After his successful big screen debut in the excellent ‘My Life As McDull’, the porcine protagonist returns for another animated musing on life. As with the original, this feature is far more complicated than the cute eponymous character would initially imply, managing to head in a philosophical direction that sets it apart from even the most celebrated of its contemporaries.

As Hong Kong’s landscape changes and its redevelopment continues apace, young piglet McDull continues his journey of self-discovery and self-examination. The shy, socially-deficient youngster is sternly supported by his tough-talking, yet loving matriarch whose own desperation for a better future leads her to constant distraction. While his primary school is teeters on the brink of closure, McDull finds himself returning to the fantasies that help him cope with the upheavals in his life. His mother, though, is keen to involve her son in the fantastical adventure of the ‘Prince De La Bun’ – a story which proves to be a thinly-veiled adaptation of what really happened to the piglet’s father.

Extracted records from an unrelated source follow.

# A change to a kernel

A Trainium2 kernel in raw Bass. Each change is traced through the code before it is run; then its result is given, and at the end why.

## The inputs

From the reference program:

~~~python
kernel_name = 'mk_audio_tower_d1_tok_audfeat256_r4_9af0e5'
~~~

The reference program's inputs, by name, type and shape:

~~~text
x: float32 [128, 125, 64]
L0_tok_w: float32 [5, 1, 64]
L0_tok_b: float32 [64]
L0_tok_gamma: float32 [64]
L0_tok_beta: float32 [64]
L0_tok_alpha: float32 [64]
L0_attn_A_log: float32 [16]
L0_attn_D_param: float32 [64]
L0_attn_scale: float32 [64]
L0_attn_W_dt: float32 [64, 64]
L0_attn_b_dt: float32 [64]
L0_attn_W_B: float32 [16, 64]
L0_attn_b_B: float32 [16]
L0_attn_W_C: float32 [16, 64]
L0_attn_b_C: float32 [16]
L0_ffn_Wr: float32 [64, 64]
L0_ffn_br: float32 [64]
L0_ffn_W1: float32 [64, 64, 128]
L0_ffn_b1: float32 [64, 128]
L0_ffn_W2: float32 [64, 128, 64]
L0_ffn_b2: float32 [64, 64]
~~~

Perhaps even more than the original, ‘McDull, Prince De La Bun’ is a film that revels in its own visual magnificence. Toe Yuen’s creation throws together standard animation with 3D effects to conjure up a style that is as breath-taking as it is unique. Flooding the screen with this colourful and utterly beguiling look, it’s difficult not to get swept along by the sheer potency that Yuen’s work offers; while McDull is simply drawn, the monolithic Hong Kong surroundings that provide the backdrop to his adventures are made up of said 3D effects – a mesmeric blend.

While it is easy to fall in love with the style of the film, it’s important to remind oneself of the actual objectives of the work and try to examine if the narrative is successfully executed. It is in this area that ‘McDull, Prince De La Bun’ really flounders for much of its running time. The first 40 minutes are crammed full of ideas – far too many in fact – and the storyline suffers as a result. Jumping from one plot thread to another, the story never feels as if its anchored to a particular point and appears to be content to remain aimless. Such distractions aren’t helpful to the overall cohesion of the film. It’s true that, when one realises what the point of these vignettes really is, the message rings true. However, the earlier frustrations are nonetheless difficult to forgive.

Admirably, the final twenty minutes of ‘McDull, Prince De La Bun’ has the kind of emotional punch that great animation often boasts. As the story of McDull’s errant father becomes the focus of the film, it becomes increasingly difficult not to be moved by the themes it tackles. The adult McDull’s statement that while his father was desperate to be in the past and his mother always looked to the future, he was alone in the present, is a line that resonates long after the credits roll.

‘McDull, Prince De La Bun’ is flawed, though certainly worthwhile viewing. The story staggers around for more than half of the running time, but eventually reminds the viewer why McDull is so much more than a bog standard animated feature. With musings on death, love, nostalgia and responsibility, ‘McDull, Prince De La Bun’ is a mature work that provides entertainment with enough substance to appeal to every generation, with characters that it’s impossible not to care about.